O professor faz a pesquisa com nossos anciãos, com nossos mais velhos e ele transforma essa pesquisa em texto e ele vai passar em sala de aula para as crianças. Isso é uma grande diferença que a gente tem. A questão da merenda dos meninos… É diferenciado também porque é o peixe assado na brasa, com grolado, com a tapioca, com cuscuz, é a cambica de batata… então tudo da gente é diferente mesmo.

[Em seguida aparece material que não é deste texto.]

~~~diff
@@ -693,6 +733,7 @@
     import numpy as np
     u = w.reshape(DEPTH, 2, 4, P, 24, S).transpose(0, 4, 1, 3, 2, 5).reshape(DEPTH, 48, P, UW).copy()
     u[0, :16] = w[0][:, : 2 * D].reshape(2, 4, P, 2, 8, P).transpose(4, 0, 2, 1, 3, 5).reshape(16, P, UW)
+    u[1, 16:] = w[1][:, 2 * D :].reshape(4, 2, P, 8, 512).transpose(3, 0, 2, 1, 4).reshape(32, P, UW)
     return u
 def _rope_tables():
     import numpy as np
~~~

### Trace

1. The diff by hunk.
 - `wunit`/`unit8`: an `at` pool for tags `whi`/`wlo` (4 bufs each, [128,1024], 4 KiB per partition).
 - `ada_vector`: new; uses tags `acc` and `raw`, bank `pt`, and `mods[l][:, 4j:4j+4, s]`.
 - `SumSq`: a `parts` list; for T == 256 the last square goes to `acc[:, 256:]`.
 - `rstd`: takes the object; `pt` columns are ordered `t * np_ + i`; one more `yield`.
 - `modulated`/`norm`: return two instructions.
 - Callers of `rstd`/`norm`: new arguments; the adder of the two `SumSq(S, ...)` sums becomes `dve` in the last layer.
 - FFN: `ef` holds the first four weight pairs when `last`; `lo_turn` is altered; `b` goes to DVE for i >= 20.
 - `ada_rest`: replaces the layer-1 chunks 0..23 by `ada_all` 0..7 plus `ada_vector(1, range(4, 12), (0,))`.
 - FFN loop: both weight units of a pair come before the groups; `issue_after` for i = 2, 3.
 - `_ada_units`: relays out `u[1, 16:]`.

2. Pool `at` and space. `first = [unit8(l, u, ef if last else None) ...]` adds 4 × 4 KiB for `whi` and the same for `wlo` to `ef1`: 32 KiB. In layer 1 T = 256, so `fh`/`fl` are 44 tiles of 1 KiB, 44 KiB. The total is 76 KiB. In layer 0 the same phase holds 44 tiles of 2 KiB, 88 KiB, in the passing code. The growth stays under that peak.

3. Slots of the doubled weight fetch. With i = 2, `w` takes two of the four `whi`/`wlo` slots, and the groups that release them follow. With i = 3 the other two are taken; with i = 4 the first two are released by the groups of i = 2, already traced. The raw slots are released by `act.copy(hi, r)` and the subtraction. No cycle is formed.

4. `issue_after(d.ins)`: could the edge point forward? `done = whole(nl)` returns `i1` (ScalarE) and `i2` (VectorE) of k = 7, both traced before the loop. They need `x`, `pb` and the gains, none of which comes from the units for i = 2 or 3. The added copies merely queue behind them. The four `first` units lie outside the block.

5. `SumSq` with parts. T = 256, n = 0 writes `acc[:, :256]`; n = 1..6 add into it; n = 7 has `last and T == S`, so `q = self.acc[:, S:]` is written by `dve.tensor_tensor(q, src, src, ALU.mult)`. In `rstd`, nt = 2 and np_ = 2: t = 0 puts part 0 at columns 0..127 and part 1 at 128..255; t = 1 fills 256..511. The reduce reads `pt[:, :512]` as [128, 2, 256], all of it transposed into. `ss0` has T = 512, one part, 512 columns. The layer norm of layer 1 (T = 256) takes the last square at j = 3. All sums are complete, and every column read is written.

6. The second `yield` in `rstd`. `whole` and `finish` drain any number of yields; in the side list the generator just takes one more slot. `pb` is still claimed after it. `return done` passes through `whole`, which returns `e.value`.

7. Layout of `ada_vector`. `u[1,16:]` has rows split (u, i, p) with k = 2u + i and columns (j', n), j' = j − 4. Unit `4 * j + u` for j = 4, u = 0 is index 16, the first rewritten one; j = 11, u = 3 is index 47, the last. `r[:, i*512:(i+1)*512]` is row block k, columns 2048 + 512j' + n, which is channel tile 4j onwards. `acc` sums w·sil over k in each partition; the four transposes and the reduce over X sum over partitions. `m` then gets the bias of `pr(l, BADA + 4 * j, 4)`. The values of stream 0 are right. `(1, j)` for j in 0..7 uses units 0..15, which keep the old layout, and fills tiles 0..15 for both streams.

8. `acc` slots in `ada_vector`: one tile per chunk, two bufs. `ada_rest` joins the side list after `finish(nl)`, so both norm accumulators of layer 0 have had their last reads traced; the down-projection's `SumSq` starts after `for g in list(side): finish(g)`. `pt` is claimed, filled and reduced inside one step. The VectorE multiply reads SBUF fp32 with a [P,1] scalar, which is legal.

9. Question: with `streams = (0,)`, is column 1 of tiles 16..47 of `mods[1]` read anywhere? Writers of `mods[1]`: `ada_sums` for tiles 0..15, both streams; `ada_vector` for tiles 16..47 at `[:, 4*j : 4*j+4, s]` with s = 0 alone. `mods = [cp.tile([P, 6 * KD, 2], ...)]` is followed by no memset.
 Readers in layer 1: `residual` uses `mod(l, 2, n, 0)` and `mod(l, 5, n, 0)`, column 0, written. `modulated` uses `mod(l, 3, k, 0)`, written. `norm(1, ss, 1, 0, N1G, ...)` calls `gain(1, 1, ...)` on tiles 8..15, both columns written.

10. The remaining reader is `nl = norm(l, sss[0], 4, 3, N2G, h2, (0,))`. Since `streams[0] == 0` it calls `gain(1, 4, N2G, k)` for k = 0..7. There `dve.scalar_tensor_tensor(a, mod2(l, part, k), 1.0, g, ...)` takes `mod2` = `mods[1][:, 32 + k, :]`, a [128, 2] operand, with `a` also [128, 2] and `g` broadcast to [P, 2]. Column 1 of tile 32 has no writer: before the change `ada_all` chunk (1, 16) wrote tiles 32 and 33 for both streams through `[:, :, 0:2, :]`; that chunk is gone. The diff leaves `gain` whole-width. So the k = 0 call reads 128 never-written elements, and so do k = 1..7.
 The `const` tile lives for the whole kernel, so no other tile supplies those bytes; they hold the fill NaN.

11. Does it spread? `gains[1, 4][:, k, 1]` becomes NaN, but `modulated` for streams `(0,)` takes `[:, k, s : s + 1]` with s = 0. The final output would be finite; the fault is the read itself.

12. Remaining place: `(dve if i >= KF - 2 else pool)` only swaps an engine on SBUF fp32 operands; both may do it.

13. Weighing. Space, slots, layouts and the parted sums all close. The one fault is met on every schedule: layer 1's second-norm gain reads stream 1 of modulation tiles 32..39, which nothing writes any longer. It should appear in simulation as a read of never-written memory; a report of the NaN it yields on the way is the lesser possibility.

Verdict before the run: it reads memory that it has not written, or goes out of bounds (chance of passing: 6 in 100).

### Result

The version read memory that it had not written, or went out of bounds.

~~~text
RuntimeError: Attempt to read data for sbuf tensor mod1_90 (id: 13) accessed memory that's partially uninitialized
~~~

E ainda temos um outro lado riquíssimo que é a questão da medicina tradicional. A gente só procura o médico quando o nosso meio medicinal não dá jeito. Os nossos xaropes, nossos chás, nossas garrafadas, nossa meisinha, nosso lambedor. Quando a gente vê que não resolve, aí sim a gente procura o médico. Mas enquanto está resolvendo a gente é curado pela nossa medicina tradicional indígena.

Pra nós Tremembés, o que nós vemos ao redor de nós, tudo é sagrado. A natureza é sagrada e pra nós, é que nem o pai e mãe, que todo dia a gente vai lá e estende a mão pedindo a benção. Porque sem a natureza a gente não pode viver. Porque a natureza é quem dá o pão, é quem dá o sangue, é quem dá a água, é quem dá a alimentação. Se não fosse a natureza a gente não tinha nada disso. O que eu quero é recomendar a nossa juventude de hoje que temos de cuidar, preservar e zelar a nossa santa mãe natureza porque sem ela nós não somos ninguém.